Mão de obra especializada

Há um ano, o Senado mexicano aprovou a chamada "Iniciativa Monarca", voltada especialmente aos dreamers. O nome foi inspirado numa borboleta ameaçada de extinção no México e que, anualmente, voa de volta ao país a partir do Canadá. Um objetivo da iniciativa: reforçar o atendimento a migrantes de formação profissional sólida nos consulados mexicanos nos Estados Unidos, avaliando assim as chances que eles têm no mercado de trabalho mexicano.

Mas, durante um evento de informação do consulado mexicano de Los Angeles, ficou claro que o que falta, na realidade, é apoio de base: os migrantes mexicanos pediram menos burocracia, taxas consulares mais baixas para a emissão dos documentos necessários, apoio jurídico e mais facilidade na viagem e no transporte de retorno ao México.

"Realmente, há muito pouco apoio para os repatriados", confirma López, que foi deportada no dia 30 de setembro de 2016. "Os que voltam precisam de um plano de saúde, um abrigo e ajuda para criar uma empresa, por exemplo", relata.

Deportado mexicano recebe orientação no aeroporto da Cidade do México
Deportado mexicano (d) recebe orientação no aeroporto da Cidade do MéxicoFoto: Getty Images/AFP/Y. Cortez

O exemplo da Cidade do México

López teve suas necessidades atendidas porque procurou a ajuda de Amalia García Medina. A Secretária do Trabalho do governo regional da Cidade do México é uma das políticas de esquerda mais conhecidas do país e apoia os deportados com contatos, programas de treinamento e pequenas ajudas financeiras.

Mas apenas 500 repatriados participam do programa de Medina – um número ínfimo se comparado aos 300 mil mexicanos que voltam ao país anualmente. A secretaria tem 16 escritórios na capital mexicana, com um orçamento que, segundo a imprensa local, totaliza cerca cerca de 550 milhões de pesos mexicanos (86 milhões de reais).
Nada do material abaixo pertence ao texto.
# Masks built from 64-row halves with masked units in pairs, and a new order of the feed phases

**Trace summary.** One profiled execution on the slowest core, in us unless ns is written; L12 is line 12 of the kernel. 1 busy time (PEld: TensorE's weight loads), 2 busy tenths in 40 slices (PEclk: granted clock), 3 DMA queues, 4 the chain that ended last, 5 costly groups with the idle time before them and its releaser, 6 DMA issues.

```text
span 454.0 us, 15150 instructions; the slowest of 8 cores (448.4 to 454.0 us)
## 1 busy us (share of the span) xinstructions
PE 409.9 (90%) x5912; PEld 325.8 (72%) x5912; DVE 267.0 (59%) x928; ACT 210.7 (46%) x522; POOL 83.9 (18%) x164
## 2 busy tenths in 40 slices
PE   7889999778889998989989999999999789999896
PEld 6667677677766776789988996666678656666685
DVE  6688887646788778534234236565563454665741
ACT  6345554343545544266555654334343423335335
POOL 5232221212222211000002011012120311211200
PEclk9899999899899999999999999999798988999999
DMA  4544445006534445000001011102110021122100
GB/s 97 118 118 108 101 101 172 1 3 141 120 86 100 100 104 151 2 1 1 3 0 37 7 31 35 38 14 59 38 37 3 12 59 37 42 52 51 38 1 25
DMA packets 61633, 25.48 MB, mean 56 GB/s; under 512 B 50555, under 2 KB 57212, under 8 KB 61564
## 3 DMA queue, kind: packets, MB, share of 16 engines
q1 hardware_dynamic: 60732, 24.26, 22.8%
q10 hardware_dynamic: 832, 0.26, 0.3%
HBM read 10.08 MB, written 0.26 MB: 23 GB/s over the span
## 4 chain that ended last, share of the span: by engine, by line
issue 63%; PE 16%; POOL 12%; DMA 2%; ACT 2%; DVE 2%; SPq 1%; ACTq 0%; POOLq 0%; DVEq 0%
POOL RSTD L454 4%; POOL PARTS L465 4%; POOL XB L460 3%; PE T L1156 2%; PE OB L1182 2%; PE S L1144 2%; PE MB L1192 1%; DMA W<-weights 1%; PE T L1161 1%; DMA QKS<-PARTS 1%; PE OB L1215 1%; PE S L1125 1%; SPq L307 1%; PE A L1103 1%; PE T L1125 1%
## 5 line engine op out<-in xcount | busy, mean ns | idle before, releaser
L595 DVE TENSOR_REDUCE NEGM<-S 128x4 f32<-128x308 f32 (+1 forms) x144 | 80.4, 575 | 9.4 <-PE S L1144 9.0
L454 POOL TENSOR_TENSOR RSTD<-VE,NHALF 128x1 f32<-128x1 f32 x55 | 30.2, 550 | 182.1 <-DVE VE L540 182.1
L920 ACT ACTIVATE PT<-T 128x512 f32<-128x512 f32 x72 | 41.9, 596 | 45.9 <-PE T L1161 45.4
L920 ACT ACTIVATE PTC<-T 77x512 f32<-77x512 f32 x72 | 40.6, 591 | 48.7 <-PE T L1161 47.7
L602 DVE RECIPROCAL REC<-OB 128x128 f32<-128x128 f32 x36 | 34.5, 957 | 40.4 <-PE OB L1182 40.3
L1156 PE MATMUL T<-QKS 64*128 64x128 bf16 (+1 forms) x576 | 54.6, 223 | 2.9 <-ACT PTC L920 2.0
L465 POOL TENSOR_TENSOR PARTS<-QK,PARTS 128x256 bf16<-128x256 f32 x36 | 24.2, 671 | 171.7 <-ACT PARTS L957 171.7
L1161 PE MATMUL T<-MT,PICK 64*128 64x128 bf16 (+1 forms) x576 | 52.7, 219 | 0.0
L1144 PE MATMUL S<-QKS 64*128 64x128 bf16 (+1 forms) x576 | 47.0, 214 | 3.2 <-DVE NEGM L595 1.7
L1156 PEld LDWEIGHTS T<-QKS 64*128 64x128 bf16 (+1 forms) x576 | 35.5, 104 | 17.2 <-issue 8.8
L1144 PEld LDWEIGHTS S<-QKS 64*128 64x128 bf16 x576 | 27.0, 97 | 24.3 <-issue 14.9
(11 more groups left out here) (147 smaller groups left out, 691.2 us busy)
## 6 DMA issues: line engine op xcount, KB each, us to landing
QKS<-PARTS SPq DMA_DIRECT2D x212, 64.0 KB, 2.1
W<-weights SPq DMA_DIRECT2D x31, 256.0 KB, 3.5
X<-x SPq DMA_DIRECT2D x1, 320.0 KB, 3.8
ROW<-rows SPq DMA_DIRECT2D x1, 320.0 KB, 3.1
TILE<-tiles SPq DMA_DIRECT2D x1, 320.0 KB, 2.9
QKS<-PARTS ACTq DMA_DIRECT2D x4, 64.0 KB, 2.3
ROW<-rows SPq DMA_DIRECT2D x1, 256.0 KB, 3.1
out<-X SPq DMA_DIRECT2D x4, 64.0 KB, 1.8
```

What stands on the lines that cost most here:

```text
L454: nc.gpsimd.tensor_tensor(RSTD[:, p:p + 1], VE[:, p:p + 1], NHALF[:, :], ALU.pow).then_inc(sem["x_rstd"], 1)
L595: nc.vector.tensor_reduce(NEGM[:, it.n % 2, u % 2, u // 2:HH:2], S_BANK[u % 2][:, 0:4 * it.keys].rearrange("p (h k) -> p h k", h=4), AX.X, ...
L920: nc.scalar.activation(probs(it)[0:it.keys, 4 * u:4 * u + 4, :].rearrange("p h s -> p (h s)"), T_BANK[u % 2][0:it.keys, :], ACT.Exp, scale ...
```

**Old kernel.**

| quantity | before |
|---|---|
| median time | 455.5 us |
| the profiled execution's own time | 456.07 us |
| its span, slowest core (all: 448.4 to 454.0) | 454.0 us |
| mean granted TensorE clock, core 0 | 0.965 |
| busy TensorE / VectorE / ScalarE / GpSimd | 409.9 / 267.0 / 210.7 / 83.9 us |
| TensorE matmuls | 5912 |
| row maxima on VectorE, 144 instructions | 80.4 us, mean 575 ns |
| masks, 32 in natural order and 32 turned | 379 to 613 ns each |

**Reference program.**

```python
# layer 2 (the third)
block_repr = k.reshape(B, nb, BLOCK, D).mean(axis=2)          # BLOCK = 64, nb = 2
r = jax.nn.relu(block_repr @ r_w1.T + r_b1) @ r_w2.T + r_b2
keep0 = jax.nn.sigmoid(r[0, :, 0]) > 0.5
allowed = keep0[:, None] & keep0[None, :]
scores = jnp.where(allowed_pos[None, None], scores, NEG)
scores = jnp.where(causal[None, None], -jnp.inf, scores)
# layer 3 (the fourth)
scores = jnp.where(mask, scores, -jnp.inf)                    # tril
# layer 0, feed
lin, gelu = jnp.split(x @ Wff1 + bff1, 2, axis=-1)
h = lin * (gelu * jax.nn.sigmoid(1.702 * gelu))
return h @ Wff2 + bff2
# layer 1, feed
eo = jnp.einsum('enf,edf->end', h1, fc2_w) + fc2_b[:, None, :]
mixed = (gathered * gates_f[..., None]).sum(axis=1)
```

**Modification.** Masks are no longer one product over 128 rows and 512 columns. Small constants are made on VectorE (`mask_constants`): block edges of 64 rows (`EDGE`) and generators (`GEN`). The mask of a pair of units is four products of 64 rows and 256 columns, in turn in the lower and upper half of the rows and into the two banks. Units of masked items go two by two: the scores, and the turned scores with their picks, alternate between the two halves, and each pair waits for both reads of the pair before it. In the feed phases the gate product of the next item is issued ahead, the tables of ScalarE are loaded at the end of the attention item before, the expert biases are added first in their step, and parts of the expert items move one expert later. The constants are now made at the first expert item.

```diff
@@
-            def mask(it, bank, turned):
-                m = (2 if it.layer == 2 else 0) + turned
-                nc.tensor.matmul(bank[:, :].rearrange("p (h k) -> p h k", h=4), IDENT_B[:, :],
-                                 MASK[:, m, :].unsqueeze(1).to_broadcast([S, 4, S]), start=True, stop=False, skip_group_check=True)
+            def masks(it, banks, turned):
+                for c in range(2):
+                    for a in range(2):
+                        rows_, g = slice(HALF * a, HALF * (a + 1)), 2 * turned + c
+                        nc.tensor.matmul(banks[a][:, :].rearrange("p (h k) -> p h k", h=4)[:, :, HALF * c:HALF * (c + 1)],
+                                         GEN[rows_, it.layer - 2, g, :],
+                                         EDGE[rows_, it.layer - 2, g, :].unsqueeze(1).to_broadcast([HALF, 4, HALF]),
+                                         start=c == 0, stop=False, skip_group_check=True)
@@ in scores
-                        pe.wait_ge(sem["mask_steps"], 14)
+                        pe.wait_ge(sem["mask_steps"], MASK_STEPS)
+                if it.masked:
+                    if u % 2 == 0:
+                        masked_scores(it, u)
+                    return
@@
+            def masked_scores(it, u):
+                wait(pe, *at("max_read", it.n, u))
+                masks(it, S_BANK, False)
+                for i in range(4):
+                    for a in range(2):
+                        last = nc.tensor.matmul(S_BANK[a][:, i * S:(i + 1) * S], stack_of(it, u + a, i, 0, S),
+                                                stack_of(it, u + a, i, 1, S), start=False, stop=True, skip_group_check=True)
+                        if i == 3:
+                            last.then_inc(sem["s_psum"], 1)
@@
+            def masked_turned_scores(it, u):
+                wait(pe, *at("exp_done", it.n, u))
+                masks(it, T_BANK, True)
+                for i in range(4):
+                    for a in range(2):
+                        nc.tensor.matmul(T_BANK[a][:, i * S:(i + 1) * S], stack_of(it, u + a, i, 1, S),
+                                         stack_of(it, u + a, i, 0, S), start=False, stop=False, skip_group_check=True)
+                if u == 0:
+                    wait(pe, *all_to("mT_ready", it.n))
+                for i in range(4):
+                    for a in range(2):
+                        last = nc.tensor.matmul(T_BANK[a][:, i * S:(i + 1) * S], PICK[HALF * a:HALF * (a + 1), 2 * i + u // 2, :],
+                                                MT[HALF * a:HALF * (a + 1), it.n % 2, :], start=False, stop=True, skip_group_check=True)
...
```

"É muito difícil voltar e encontrar um país que, infelizmente, pouco mudou", disse López à rede de TV Bloomberg do México. "De uma hora para outra, pequenas coisas que se acreditava serem óbvias desaparecem: uma cama, uma xícara de café, uma geladeira ou um travesseiro."

Mas o que mais a faz sofrer é a distância dos filhos. "É cruel como as famílias são dilaceradas", constata. Para ela, o único consolo é que os deportados ao México se unem e tentam tomar as rédeas do próprio destino. "Lutamos para que o México se torne um país do qual as pessoas não tenham mais que emigrar", diz López.